Via Paul, a very interesting recent article in Science about the need to improve the quality of scientific computing in modelling-based life sciences:
In a nutshell, the authors surveyed a bunch of ecologists doing species distribution modeling and found that only a small fraction were competent at ‘syntax-based’ model programming or otherwise were being particularly scientifically rigorous about the modelling software that they chose, while many were just making decisions based on what software was easiest to use and/or most common.
Software pervades every domain of science, perhaps nowhere more decisively than in modeling. In key scientific areas of great societal importance, models and the software that implement them define both how science is done and what science is done…
Scientific considerations of the consequences of [modelling software] adoption generally occur late in the process, if at all. This may be appropriate when deciding which smartphone application one uses. But we must hold scientific inquiry and adoption of scientific software to higher standards. Does use of modeling software conform to basic tenets of scientific methods? We describe survey findings suggesting that many scientists adopt and use software critical to their research for nonscientific reasons. These reasons are scientifically limiting.
The authors conclude with a series of recommendations about how to improve the quality of quantitative analysis in the biological sciences, including multi-disciplinary graduate education with a heavy math/stats/computing component, and peer-review and publication of scientific software code in line with the associated manuscript, an intriguing and forward-thinking idea but perhaps of questionable practicality.
I’m particularly interested in this topic because I recently set myself to improve my computing skills. Though I’ve had some initial publication success so far based on simple, custom spreadsheet analysis, I find myself falling far behind many of my peers in terms of programming skill. Up to this point, I’ve done a lot of analysis with point-and-click programs like Excel & Access, but see the need to transition more towards code-based solutions in order to a) streamline & automate complex multi-step analyses, and b) improve the documentation and reproducibility of my work. After a long discussion with other students and co-workers, I decided to focus my efforts on learning some Python, along with some basic -NIX shell and database skills, and have found two great resources geared towards those in the natural sciences:
- Software Carpentry (online course materials based on this curriculum available here from Dr. Ethan White at Utah State University)
- How to Think Like a Computer Scientist (online course materials based on this curriculum available here from Dr. Asa Ben Hur at Colorado State University)
I’m starting out with Software Carpentry first, and will try to comment on it more in future posts.

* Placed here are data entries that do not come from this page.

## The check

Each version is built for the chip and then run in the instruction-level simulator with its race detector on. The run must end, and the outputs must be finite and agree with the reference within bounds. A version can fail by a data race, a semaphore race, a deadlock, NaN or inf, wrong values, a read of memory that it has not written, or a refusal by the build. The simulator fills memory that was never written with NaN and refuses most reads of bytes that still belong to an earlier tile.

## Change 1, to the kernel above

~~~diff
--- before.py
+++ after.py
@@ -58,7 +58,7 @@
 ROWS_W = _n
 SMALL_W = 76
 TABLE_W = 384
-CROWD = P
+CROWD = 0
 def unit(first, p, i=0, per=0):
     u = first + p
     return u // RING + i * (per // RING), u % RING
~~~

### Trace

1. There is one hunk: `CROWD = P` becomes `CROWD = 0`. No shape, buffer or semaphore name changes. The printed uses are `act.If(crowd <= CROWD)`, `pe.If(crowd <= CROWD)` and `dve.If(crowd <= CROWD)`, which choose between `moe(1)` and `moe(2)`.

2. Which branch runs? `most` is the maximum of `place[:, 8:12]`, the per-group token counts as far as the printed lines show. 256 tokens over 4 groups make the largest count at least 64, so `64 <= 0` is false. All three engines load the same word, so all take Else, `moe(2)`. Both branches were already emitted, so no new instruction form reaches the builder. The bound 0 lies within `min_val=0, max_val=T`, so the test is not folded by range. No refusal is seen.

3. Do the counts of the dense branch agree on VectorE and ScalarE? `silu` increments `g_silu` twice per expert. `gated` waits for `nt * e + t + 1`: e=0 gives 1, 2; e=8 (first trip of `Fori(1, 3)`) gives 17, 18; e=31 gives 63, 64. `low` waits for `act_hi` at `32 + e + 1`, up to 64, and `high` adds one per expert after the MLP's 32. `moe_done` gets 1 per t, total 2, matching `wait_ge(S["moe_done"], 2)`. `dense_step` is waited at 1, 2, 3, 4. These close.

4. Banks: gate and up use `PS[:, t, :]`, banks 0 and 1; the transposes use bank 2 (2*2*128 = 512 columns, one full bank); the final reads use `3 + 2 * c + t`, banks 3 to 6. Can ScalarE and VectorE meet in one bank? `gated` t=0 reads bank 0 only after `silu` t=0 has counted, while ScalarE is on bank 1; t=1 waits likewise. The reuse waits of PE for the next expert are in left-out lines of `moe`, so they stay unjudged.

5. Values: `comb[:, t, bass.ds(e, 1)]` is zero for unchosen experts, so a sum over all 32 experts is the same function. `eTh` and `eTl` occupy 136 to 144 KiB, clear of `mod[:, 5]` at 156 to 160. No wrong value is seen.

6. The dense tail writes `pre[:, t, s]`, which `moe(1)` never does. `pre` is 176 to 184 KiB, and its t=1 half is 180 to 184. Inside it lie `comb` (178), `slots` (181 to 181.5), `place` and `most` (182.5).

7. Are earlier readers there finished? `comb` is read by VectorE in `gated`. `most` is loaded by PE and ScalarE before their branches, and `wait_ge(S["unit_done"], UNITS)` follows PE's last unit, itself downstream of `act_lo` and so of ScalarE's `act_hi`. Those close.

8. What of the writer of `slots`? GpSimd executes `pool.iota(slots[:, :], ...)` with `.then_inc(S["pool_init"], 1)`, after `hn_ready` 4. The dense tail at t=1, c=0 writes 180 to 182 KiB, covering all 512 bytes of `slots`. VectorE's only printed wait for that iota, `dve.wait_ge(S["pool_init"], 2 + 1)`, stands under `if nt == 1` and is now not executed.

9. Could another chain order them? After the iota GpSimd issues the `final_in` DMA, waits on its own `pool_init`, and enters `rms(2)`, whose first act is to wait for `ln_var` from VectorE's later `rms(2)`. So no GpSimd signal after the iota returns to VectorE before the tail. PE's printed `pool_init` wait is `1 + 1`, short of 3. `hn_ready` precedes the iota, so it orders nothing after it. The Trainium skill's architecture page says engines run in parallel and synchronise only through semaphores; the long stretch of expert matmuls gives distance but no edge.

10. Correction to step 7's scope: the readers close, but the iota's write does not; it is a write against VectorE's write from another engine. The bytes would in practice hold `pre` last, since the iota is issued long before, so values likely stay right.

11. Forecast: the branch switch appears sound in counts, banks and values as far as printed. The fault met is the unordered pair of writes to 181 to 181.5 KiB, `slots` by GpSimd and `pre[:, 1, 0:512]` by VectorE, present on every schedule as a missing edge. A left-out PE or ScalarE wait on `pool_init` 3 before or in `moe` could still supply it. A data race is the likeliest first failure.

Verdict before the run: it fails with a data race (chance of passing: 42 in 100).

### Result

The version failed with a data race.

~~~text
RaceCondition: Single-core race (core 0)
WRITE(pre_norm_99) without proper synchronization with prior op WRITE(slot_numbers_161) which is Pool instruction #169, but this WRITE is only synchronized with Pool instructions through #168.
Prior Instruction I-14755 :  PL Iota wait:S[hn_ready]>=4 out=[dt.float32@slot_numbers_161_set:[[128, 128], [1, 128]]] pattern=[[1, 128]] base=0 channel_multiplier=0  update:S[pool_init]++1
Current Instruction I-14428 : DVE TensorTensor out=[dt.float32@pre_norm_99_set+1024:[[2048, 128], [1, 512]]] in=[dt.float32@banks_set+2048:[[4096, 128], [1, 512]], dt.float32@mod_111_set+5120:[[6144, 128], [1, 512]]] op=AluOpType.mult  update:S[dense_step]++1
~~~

However, my new-found enthusiasm for coding is tempered a bit by some recent writings from academics I respect about the relative value of creative inspiration versus methodological/computational firepower in driving high-impact research. Dr. E.O. Wilson, endowed chair at Harvard and one of the most famous biologists alive today, has a recent commentary in the Wall Street Journal (Great Scientists Don’t Need Math) in which he admits to taking algebra and calculus about a decade later in life than most students would today, and merely muddling his way through:
Fortunately, exceptional mathematical fluency is required in only a few disciplines, such as particle physics, astrophysics and information theory. Far more important throughout the rest of science is the ability to form concepts, during which the researcher conjures images and processes by intuition…
Pioneers in science only rarely make discoveries by extracting ideas from pure mathematics…

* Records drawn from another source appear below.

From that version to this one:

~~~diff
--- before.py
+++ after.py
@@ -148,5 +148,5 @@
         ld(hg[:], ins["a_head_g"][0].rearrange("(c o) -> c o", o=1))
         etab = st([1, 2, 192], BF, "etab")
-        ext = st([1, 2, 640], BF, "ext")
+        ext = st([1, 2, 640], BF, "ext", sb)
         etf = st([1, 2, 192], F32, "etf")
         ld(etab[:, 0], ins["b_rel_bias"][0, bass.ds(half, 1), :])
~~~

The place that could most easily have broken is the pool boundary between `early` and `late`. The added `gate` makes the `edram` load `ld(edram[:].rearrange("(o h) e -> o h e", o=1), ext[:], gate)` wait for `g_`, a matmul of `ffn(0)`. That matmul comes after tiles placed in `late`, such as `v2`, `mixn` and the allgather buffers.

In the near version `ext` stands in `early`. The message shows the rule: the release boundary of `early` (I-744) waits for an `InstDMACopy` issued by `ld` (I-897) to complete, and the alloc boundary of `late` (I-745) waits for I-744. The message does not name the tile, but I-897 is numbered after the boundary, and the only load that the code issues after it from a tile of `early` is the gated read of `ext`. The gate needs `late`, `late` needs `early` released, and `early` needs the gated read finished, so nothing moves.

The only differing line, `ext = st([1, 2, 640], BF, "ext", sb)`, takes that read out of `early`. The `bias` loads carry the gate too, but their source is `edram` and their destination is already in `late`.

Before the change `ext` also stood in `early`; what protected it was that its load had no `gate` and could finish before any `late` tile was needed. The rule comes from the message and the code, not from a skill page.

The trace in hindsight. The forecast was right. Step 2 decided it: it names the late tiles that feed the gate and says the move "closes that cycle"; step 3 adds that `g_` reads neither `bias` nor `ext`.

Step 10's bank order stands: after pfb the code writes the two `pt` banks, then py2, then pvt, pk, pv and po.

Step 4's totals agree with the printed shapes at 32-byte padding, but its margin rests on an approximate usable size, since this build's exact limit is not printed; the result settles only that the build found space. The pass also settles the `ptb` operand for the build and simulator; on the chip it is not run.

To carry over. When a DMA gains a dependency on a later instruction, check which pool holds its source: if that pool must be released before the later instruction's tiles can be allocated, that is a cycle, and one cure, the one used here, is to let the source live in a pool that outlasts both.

If your level of mathematical competence is low, plan to raise it, but meanwhile, know that you can do outstanding scientific work with what you have. Think twice, though, about specializing in fields that require a close alternation of experiment and quantitative analysis… For every scientist, there exists a discipline for which his or her level of mathematical competence is enough to achieve excellence.
At the same time, he highlights the benefits of his past collaborations with mathematicians and statisticians to add the necessary rigor to his observationally-derived insights. Not long after reading that I came across another article by Paul Krugman, Nobel Prize-winning theoretical economist and widely-influential blogger, that sounded many similar themes. This one’s a bit longer a read, but there is also an emphasis on creative thinking over sophisticated methods & models:
Most young economists today enter the field from the technical end… It is not, however, where I come from. My first love was history; I studied little math, picking up what I needed as I went along… always try to express your ideas in the simplest possible model… I have used the “minimum necessary model” approach over and over again… In each case the effect has been to allow me to tackle a subject widely viewed as formidably difficult with what appears, at first sight, to be ridiculous simplicity.
So, stepping back, my take-away from all this is that proper scientific computing is an indispensable tool for the modern researcher…
…AND there are tons of great resources out there for anyone wanting to up their game
…BUT sophisticated model code is only useful to the extent that it is well-implemented and well-understood, and there’s still plenty of paradigm-shifting stuff coming from bolts of inspiration rather than program output.